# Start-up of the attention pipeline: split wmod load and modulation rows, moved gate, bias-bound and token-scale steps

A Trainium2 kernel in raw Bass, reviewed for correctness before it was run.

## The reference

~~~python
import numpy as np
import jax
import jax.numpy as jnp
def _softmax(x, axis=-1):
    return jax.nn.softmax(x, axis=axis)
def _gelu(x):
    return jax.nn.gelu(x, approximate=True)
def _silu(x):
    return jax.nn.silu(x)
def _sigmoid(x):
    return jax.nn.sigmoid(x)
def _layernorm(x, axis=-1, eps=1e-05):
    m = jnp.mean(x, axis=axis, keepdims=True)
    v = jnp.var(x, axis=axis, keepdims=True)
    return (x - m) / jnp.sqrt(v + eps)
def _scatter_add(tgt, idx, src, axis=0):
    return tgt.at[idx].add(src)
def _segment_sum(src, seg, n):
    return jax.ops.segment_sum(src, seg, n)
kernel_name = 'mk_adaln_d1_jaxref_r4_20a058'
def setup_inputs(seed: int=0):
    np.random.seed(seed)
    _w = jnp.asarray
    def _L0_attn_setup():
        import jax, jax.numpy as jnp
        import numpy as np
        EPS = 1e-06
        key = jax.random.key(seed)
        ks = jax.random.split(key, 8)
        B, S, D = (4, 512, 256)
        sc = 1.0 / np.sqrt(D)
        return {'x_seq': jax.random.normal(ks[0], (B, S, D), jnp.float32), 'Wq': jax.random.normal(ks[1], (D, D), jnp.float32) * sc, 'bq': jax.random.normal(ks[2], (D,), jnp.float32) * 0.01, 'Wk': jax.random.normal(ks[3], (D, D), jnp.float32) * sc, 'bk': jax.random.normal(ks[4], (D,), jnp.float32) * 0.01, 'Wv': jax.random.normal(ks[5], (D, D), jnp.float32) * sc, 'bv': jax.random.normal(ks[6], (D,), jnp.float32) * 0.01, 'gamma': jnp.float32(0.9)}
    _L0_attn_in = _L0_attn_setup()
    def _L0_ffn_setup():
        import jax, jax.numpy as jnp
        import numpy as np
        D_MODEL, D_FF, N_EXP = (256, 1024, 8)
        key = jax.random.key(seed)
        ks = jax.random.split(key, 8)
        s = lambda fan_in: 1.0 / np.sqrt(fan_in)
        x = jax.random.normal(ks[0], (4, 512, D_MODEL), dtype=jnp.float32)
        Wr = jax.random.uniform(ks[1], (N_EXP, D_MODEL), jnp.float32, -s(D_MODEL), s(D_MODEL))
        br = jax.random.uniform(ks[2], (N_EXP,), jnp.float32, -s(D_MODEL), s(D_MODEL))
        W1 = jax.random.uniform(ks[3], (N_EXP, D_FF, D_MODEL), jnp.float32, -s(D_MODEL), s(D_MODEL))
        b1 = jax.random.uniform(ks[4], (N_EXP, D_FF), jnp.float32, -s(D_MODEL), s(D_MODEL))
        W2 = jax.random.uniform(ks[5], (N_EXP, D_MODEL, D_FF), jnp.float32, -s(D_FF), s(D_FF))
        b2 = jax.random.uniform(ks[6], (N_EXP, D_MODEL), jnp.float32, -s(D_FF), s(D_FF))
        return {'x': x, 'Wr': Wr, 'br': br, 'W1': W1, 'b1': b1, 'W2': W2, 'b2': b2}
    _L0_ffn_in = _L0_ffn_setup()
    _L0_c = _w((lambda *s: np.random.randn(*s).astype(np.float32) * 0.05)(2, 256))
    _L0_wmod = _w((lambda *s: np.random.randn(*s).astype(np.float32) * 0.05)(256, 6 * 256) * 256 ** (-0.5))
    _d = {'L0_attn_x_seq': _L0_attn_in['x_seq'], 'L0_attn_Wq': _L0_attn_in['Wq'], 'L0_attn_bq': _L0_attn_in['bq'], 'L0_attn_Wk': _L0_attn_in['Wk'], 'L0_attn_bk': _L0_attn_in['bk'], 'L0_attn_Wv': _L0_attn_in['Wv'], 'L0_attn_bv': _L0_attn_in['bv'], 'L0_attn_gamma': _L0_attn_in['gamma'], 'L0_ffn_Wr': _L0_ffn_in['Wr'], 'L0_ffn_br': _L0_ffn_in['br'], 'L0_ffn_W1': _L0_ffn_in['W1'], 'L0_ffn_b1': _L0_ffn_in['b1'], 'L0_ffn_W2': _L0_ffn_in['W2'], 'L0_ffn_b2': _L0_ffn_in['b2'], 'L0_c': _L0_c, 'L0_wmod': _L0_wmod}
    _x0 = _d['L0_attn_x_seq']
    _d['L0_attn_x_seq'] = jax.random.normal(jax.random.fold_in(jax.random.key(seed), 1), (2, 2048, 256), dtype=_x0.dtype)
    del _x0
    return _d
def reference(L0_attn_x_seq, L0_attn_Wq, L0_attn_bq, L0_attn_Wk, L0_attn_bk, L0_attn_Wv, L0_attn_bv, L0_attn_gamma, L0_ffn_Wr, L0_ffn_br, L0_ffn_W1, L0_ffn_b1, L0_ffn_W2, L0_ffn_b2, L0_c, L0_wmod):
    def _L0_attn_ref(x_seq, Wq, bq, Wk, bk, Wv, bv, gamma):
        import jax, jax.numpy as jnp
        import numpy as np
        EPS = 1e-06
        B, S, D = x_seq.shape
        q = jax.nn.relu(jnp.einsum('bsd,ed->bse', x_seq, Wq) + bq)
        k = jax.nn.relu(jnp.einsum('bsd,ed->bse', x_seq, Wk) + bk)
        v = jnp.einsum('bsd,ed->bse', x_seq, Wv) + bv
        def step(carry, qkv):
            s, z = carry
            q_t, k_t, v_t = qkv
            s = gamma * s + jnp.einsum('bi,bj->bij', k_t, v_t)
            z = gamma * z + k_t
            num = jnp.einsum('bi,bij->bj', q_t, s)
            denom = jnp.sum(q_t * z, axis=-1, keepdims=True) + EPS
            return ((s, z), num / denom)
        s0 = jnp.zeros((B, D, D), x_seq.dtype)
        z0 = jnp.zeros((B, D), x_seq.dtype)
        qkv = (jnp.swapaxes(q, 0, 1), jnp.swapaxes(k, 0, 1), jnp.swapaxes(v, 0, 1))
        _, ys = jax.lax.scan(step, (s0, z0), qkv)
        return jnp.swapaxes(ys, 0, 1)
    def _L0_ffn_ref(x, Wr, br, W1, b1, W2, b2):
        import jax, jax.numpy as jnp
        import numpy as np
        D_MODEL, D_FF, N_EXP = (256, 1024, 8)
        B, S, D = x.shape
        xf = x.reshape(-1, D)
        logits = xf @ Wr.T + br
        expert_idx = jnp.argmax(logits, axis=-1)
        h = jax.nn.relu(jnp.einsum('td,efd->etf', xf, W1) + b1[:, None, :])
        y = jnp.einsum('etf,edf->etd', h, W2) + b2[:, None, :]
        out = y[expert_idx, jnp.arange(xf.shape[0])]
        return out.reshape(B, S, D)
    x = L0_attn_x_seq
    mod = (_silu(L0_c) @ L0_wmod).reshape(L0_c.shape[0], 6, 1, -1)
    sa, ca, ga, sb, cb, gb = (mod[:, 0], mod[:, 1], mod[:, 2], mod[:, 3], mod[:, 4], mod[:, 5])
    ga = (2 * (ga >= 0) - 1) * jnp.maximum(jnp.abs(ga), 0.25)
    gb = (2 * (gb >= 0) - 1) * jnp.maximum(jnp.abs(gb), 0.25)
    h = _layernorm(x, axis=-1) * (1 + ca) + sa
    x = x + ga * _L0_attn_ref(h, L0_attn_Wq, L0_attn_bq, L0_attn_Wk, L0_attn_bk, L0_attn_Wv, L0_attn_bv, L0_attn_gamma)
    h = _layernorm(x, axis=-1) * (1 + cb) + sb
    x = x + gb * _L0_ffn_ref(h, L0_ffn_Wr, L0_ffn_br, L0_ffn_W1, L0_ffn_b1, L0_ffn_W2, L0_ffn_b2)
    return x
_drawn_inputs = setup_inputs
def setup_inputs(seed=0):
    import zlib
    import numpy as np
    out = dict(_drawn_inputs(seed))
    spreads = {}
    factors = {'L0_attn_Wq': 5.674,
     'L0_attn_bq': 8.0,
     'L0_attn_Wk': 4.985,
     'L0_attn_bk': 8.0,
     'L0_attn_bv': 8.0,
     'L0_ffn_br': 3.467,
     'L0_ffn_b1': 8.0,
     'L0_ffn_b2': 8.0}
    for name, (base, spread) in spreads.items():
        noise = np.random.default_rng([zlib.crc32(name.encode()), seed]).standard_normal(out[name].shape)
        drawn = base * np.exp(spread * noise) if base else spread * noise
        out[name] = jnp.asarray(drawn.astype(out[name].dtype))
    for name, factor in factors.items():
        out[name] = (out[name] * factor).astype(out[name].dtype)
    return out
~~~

◇ ◇ ◇ ◇ ◇ ◇ ◇

## WORK TASK
Look for the word "lambda" throughout the material above and copy every line that has it.

## TASK ANSWER
        s = lambda fan_in: 1.0 / np.sqrt(fan_in)
    _L0_c = _w((lambda *s: np.random.randn(*s).astype(np.float32) * 0.05)(2, 256))
    _L0_wmod = _w((lambda *s: np.random.randn(*s).astype(np.float32) * 0.05)(256, 6 * 256) * 256 ** (-0.5))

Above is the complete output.